◆ What this task involves ◆
Take the data below and copy exactly the lines starting at the one with "- The upper" and finishing at the one with "Follow-up runs that", both included.

(Data listing begins)

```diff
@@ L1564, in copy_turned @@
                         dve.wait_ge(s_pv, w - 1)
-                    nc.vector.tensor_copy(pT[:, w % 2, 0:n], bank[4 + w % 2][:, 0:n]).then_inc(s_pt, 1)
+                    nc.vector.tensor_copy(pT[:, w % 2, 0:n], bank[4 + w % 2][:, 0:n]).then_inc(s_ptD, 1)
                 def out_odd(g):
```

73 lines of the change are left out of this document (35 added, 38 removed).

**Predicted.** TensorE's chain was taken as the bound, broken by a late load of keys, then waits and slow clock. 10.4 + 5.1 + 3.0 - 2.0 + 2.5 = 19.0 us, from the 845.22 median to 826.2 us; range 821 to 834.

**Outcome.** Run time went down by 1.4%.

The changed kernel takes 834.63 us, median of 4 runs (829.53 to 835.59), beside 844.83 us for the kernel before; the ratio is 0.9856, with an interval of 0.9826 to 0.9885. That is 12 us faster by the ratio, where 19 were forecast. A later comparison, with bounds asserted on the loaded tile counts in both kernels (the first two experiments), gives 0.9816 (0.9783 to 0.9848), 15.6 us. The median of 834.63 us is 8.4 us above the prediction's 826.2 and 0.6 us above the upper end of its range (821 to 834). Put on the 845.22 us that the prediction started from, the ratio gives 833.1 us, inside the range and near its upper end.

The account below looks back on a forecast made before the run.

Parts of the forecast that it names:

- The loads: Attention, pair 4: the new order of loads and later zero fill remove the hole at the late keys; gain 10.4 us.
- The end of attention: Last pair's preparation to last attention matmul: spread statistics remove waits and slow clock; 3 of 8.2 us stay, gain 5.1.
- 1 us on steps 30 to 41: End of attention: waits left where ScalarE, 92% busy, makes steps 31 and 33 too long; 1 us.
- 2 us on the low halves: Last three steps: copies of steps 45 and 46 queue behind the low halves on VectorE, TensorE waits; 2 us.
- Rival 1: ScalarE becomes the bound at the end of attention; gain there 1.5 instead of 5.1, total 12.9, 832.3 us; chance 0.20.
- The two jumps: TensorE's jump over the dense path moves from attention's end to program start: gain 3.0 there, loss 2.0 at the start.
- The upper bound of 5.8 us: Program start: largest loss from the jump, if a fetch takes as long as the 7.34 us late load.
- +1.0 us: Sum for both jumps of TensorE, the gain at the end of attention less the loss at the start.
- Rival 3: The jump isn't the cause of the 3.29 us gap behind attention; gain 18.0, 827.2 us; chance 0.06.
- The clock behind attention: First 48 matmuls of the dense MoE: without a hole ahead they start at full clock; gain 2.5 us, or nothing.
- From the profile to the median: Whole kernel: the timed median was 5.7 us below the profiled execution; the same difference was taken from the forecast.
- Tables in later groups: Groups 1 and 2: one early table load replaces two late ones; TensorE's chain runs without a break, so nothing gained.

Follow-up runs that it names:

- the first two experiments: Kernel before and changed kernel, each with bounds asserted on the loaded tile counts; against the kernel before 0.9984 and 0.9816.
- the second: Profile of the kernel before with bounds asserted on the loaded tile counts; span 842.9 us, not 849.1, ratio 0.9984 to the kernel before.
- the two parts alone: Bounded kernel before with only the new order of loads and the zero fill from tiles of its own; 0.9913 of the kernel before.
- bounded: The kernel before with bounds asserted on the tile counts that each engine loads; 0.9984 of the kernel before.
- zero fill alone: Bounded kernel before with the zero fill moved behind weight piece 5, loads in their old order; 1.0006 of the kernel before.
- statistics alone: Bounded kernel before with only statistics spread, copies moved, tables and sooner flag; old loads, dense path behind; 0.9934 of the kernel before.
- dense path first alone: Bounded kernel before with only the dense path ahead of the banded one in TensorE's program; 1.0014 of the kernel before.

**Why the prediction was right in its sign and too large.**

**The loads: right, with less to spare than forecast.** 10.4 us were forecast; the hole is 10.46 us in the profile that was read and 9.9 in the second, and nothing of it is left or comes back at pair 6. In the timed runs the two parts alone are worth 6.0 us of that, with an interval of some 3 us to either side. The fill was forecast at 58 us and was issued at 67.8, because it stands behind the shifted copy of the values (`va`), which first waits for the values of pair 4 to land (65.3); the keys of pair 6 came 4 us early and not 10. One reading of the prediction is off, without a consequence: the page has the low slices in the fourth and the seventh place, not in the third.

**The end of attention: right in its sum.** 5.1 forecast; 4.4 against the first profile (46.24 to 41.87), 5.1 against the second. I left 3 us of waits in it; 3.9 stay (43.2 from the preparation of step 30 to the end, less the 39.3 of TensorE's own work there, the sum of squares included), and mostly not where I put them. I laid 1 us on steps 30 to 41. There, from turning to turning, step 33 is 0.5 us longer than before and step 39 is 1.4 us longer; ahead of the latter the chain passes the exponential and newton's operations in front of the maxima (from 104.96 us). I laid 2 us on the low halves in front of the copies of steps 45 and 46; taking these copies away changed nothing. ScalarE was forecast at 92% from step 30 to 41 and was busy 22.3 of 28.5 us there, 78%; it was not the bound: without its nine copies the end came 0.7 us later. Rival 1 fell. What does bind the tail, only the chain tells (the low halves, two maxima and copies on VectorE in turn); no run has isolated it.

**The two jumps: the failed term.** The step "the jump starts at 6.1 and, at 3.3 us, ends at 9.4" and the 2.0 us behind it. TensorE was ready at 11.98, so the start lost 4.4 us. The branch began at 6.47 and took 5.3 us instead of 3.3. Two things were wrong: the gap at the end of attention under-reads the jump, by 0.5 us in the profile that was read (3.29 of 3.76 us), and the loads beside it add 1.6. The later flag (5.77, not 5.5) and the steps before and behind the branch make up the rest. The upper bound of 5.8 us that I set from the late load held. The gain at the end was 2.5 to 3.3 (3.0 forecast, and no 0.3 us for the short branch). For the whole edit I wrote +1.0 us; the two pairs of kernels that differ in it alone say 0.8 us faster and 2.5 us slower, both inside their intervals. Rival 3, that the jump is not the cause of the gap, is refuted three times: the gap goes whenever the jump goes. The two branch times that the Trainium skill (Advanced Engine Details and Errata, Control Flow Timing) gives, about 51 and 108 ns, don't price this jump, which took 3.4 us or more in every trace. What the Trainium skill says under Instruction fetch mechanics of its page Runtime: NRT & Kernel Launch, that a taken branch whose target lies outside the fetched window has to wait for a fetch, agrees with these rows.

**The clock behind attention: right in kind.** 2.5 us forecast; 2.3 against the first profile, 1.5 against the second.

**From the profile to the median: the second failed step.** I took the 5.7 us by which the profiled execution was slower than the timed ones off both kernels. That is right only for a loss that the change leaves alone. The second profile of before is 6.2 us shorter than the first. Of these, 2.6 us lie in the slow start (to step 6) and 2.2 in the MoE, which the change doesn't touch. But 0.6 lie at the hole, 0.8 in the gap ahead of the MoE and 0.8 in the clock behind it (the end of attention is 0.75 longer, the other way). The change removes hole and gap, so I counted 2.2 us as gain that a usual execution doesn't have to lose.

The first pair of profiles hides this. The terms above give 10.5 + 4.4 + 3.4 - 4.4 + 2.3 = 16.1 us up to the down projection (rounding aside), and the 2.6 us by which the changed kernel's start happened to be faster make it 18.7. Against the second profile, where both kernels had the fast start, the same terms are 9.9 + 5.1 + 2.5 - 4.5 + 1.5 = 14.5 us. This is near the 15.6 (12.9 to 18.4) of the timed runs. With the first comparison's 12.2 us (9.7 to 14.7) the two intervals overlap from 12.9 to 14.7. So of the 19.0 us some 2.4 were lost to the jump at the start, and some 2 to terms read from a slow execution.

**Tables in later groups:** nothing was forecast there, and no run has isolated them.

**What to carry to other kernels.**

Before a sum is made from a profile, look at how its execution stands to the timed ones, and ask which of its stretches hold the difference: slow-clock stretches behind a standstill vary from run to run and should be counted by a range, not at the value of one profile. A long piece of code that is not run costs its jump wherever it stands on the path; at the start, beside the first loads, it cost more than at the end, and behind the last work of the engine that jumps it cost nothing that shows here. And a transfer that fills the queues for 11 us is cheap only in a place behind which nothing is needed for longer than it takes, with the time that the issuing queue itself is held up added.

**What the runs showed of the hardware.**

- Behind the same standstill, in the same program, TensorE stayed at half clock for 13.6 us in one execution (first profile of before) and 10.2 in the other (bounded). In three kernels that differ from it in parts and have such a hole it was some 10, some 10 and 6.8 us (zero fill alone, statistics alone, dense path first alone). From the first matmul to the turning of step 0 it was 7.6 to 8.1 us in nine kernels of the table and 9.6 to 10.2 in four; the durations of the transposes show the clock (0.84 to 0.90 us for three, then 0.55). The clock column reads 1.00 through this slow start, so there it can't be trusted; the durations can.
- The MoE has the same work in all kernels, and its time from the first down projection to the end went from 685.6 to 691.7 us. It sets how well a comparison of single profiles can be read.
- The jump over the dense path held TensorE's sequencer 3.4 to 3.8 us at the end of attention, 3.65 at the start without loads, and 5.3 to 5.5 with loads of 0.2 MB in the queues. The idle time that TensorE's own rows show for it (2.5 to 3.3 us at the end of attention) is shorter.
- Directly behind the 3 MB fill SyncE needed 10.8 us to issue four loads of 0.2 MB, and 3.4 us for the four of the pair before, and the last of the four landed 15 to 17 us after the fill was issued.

(Data listing ends)

◆ Written solution ◆
- The upper bound of 5.8 us: Program start: largest loss from the jump, if a fetch takes as long as the 7.34 us late load.
- +1.0 us: Sum for both jumps of TensorE, the gain at the end of attention less the loss at the start.
- Rival 3: The jump isn't the cause of the 3.29 us gap behind attention; gain 18.0, 827.2 us; chance 0.06.
- The clock behind attention: First 48 matmuls of the dense MoE: without a hole ahead they start at full clock; gain 2.5 us, or nothing.
- From the profile to the median: Whole kernel: the timed median was 5.7 us below the profiled execution; the same difference was taken from the forecast.
- Tables in later groups: Groups 1 and 2: one early table load replaces two late ones; TensorE's chain runs without a break, so nothing gained.

Follow-up runs that it names:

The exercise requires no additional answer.